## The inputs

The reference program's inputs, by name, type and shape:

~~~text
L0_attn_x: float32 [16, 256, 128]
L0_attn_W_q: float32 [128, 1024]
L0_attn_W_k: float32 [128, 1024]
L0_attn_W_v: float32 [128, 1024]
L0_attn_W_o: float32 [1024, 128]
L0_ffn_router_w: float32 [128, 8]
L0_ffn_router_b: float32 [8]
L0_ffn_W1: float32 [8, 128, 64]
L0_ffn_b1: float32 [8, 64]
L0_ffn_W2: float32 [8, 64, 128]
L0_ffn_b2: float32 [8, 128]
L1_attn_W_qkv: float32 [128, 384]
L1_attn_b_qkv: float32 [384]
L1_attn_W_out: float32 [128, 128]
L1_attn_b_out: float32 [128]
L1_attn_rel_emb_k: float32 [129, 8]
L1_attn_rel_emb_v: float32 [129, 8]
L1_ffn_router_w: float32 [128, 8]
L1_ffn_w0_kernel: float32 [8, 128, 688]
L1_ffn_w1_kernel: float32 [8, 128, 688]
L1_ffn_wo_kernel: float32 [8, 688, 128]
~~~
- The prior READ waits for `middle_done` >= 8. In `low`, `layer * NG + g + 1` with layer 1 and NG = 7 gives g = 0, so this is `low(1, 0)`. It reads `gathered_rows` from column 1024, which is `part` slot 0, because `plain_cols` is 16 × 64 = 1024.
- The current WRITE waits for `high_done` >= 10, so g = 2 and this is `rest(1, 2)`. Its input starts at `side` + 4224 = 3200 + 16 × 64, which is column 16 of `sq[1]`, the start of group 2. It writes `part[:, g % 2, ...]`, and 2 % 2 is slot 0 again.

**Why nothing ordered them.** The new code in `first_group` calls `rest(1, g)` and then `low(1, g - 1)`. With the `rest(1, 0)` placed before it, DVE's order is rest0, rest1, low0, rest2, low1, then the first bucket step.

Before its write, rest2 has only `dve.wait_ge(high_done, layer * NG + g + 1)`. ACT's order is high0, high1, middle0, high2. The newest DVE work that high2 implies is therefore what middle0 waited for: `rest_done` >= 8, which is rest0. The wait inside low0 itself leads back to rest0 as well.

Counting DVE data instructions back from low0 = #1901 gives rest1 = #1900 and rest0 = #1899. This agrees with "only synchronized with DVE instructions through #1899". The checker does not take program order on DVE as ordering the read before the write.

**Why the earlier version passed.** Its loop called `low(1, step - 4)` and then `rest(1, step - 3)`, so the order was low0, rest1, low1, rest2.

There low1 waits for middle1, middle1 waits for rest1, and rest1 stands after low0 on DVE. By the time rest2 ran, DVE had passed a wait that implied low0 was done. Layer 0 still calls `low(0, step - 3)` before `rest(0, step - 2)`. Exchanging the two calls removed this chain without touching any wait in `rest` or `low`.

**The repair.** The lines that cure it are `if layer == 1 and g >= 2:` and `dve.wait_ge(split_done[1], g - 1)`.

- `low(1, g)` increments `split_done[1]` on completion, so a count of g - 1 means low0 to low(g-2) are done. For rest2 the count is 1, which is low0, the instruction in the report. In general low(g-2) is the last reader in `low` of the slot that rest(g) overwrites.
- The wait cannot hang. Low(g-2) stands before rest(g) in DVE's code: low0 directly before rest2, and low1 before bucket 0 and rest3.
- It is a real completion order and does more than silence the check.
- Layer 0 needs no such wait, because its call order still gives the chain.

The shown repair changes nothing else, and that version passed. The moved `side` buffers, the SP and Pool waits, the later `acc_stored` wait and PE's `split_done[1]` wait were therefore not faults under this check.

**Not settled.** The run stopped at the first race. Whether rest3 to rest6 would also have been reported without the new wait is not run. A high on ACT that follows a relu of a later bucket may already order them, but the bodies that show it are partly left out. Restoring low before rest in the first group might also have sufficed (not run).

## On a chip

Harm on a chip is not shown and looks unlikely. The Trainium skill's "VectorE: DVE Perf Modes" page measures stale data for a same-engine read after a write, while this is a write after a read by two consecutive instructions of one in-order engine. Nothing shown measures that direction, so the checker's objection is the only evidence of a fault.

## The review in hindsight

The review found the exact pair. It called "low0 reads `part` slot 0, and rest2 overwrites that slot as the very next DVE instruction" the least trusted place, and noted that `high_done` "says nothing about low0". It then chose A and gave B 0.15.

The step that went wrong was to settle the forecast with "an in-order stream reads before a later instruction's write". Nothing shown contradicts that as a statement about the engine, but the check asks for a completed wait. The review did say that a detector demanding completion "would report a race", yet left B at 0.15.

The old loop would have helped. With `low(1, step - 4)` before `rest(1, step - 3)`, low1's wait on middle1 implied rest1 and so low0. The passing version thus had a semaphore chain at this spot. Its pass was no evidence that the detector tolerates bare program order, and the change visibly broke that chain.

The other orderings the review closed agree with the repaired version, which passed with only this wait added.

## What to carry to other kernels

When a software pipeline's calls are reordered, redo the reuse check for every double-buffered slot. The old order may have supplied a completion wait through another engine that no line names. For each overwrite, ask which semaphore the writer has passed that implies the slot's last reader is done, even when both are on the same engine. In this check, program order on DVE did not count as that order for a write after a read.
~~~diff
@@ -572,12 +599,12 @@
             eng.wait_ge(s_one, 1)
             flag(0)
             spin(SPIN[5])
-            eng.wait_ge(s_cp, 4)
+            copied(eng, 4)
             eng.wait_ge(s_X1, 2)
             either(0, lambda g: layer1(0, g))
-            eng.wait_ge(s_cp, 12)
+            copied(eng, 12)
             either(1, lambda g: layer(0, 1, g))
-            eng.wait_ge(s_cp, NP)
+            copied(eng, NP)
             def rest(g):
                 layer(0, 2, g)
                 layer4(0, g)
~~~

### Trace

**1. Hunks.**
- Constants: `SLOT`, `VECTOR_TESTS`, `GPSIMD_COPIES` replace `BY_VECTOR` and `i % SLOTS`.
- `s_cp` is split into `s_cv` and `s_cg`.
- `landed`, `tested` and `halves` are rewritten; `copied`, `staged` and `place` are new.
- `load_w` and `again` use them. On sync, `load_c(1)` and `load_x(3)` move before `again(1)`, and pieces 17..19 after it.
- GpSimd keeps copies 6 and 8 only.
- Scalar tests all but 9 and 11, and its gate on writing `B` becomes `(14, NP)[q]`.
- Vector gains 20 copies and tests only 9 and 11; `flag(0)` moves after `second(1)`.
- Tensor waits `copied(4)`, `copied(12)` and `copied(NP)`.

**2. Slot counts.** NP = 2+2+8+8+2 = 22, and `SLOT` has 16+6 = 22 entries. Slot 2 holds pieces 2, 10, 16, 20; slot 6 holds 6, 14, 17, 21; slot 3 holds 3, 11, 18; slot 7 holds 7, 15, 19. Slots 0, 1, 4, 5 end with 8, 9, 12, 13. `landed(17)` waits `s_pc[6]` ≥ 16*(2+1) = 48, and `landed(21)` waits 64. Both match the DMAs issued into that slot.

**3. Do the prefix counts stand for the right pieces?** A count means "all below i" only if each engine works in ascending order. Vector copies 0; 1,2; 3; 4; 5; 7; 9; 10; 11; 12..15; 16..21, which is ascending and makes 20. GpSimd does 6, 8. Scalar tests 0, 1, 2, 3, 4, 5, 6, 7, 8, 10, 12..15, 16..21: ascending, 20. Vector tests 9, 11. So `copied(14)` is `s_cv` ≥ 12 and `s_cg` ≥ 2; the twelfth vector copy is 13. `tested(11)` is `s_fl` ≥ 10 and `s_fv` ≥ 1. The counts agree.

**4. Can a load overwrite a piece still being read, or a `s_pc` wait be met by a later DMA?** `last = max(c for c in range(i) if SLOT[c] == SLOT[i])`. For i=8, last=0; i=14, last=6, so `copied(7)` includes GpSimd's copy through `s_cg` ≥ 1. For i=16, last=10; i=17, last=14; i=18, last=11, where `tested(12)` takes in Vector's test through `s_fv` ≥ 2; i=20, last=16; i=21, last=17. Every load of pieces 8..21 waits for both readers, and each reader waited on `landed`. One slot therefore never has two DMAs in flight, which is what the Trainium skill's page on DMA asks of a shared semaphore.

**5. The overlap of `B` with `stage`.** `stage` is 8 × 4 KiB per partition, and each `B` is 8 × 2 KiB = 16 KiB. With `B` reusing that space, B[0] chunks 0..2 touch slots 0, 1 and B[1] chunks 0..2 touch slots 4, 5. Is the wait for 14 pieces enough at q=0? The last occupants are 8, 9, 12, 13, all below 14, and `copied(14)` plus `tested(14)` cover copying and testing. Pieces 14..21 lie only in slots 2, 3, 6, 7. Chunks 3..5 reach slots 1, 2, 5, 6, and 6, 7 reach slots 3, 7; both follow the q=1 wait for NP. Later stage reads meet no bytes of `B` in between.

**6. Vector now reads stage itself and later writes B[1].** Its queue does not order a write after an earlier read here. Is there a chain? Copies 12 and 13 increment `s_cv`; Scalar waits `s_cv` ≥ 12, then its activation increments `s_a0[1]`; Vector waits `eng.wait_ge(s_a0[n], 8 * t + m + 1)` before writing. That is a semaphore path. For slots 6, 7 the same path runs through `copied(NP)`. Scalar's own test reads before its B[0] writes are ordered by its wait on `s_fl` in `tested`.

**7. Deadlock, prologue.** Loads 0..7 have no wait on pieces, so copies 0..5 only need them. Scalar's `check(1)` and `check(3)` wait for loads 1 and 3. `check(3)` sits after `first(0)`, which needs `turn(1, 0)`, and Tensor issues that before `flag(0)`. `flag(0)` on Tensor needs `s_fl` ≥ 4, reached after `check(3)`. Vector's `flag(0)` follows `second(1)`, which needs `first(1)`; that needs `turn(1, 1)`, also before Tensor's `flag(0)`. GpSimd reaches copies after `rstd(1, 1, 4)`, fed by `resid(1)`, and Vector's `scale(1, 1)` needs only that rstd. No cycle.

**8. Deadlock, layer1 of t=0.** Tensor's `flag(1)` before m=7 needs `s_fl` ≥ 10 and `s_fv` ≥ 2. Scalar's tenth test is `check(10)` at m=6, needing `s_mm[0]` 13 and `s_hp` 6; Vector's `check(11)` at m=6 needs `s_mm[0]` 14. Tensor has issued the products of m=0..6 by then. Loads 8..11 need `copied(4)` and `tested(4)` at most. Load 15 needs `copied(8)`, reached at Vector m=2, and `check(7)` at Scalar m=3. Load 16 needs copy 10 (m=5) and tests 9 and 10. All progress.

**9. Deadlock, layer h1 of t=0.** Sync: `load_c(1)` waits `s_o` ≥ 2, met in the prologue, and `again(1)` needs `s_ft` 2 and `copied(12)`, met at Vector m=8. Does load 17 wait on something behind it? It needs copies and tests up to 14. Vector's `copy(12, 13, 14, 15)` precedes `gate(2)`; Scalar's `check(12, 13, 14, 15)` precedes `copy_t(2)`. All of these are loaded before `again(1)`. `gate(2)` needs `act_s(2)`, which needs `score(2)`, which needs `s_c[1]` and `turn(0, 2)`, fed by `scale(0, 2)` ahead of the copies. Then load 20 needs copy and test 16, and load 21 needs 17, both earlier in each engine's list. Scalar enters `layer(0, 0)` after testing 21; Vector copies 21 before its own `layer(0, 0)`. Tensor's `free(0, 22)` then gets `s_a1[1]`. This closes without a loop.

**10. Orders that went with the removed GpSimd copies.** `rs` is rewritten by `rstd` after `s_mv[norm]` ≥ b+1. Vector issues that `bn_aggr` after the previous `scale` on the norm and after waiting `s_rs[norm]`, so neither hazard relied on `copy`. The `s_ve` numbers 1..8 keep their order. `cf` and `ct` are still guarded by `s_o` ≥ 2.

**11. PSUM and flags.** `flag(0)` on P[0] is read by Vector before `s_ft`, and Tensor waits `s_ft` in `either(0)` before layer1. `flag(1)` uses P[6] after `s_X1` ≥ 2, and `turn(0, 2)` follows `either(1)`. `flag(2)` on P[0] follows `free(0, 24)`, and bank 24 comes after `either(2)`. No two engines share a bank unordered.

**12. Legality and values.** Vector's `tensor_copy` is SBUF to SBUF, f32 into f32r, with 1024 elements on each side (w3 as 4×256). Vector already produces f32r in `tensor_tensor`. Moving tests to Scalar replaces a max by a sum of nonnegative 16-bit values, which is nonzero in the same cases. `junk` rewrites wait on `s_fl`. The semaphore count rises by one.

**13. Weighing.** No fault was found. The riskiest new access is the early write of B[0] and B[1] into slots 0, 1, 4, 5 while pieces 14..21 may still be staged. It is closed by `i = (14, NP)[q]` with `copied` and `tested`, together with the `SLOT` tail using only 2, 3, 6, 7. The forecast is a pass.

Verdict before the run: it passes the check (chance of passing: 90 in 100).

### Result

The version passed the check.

—————

● **What is required**
Every line containing the word "staged" must be copied from the material above.

● **Task output**
- `landed`, `tested` and `halves` are rewritten; `copied`, `staged` and `place` are new.
**13. Weighing.** No fault was found. The riskiest new access is the early write of B[0] and B[1] into slots 0, 1, 4, 5 while pieces 14..21 may still be staged. It is closed by `i = (14, NP)[q]` with `copied` and `tested`, together with the `SLOT` tail using only 2, 3, 6, 7. The forecast is a pass.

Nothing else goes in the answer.